Download or read book Democratic Transformation and the Vernacular Public Arena in India written by Taberez Ahmed Neyazi and published by Routledge. This book was released on 2014-07-11 with total page 238 pages. Available in PDF, EPUB and Kindle. Book excerpt: Since the structural change in Indian society that began in the 1990s - the result of the liberalisation of the economy, devolution of power, and decentralisation of the government–an unprecedented, democratic transformation has been taking place. This has caused the emergence of unexpected coalitions and alliances across diverse castes, classes, and religious groups according to the issues involved. In this volume, we intend to understand this deepening of democracy by employing a new analytical framework of the 'vernacular public arena' where negotiations, dialogues, debates, and contestations occur among 'vernacular publics'. This reflects the profound changes in Indian democracy as diverse social groups, including dalits, adivasis, and Other Backward Classes; minorities, women; individuals from rural areas, towns, and cities; the poor and the new middle classes–the 'vernacular publics'–participate in new ways in India’s public life. This participation is not confined to electoral politics, but has extended to the public arenas in which these groups have begun to raise their voice publicly and to negotiate and engage in dialogue with each other and the wider world. Contributors demonstrate that the participation of vernacular publics has resulted in the broadening of Indian democracy itself which focuses on the ways of governance, improving people’s lives, life chances, and living environments. An original, comprehensive study that furthers our understanding of the unfolding political dynamism and the complex reshuffling and reassembling taking place in Indian society and politics, this book will be relevant to academics with an interest in South Asian Studies from a variety of disciplines, including Political Science, Sociology, Anthropology, and Media Studies. The Open Access version of this book, available at http://www.taylorfrancis.com, has been made available under a Creative Commons Attribution-Non Commercial-No Derivatives 4.0 license.

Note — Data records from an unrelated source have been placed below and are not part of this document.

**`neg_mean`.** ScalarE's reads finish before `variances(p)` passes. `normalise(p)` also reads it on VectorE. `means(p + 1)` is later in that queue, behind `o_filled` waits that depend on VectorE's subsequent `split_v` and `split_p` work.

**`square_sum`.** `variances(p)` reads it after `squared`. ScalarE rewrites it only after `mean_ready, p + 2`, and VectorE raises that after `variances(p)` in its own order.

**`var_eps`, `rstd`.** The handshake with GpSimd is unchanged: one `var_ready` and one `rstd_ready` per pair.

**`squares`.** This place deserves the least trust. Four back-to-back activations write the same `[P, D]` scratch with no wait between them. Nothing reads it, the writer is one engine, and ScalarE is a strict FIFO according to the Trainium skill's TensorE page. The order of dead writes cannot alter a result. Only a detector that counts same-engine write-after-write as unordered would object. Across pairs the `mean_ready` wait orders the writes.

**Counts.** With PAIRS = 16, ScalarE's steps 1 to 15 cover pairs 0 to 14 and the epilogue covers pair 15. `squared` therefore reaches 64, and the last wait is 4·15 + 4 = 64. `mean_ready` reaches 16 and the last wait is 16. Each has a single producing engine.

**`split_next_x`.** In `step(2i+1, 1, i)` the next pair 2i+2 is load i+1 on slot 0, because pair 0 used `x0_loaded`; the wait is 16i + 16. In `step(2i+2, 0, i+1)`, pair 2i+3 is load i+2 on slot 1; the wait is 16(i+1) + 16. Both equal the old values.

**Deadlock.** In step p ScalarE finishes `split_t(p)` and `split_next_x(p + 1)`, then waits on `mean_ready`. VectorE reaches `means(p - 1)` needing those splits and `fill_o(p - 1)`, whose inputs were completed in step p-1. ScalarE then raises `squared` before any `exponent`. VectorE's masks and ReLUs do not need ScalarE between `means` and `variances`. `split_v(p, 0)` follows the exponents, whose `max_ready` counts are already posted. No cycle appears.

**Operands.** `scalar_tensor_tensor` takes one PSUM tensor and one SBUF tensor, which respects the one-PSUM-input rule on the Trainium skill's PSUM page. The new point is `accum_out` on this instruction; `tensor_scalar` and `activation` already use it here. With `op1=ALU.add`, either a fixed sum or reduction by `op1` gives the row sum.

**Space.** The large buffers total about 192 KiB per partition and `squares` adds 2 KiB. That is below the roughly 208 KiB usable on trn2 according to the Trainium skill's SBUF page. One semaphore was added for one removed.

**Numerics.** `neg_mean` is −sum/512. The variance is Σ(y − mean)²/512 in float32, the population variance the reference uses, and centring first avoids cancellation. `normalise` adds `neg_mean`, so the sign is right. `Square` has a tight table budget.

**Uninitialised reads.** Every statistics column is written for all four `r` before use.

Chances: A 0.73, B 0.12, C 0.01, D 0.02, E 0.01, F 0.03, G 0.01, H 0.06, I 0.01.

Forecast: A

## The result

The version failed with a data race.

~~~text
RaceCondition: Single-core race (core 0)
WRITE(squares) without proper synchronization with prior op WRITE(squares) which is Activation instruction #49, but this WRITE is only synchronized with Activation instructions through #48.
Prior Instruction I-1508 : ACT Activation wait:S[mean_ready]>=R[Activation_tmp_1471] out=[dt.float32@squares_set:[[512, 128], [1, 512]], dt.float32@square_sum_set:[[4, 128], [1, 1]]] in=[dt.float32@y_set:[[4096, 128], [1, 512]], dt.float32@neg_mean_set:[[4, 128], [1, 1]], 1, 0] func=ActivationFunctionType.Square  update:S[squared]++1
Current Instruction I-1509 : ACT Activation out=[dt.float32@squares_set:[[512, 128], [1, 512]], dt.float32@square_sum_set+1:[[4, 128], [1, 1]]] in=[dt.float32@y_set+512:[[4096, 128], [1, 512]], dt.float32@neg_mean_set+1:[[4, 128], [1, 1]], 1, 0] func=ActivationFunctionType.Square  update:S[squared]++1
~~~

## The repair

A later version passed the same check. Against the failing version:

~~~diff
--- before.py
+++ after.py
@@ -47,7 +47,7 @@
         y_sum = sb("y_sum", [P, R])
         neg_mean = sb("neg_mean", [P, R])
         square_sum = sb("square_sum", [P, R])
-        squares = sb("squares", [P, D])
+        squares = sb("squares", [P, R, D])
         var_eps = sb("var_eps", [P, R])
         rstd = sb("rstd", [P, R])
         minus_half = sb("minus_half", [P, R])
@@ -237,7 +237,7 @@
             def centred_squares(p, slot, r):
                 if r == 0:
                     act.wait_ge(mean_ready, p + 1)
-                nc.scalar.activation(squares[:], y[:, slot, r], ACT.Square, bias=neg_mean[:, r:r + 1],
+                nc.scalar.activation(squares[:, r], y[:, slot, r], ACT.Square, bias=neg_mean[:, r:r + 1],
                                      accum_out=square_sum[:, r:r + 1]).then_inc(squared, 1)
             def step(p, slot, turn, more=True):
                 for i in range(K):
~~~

Book India and the British Empire

Download or read book India and the British Empire written by Douglas M. Peers and published by Oxford University Press. This book was released on 2017-02-09 with total page 518 pages. Available in PDF, EPUB and Kindle. Book excerpt: South Asian History has enjoyed a remarkable renaissance over the past thirty years. Its historians are not only producing new ways of thinking about the imperial impact and legacy on South Asia, but also helping to reshape the study of imperial history in general. The essays in this collection address a number of these important developments, delineating not only the complicated interplay between imperial rulers and their subjects in India, but also illuminating the economic, political, environmental, social, cultural, ideological, and intellectual contexts which informed, and were in turn informed by, these interactions. Particular attention is paid to a cluster of binary oppositions that have hitherto framed South Asian history, namely colonizer/colonized, imperialism/nationalism, and modernity/tradition, and how new analytical frameworks are emerging which enable us to think beyond the constraints imposed by these binaries. Closer attention to regional dynamics as well as to wider global forces has enriched our understanding of the history of South Asia within a wider imperial matrix. Previous impressions of all-powerful imperialism, with the capacity to reshape all before it, for good or ill, are rejected in favour of a much more nuanced image of imperialism in India that acknowledges the impact as well as the intentions of colonialism, but within a much more complicated historical landscape where other processes are at work.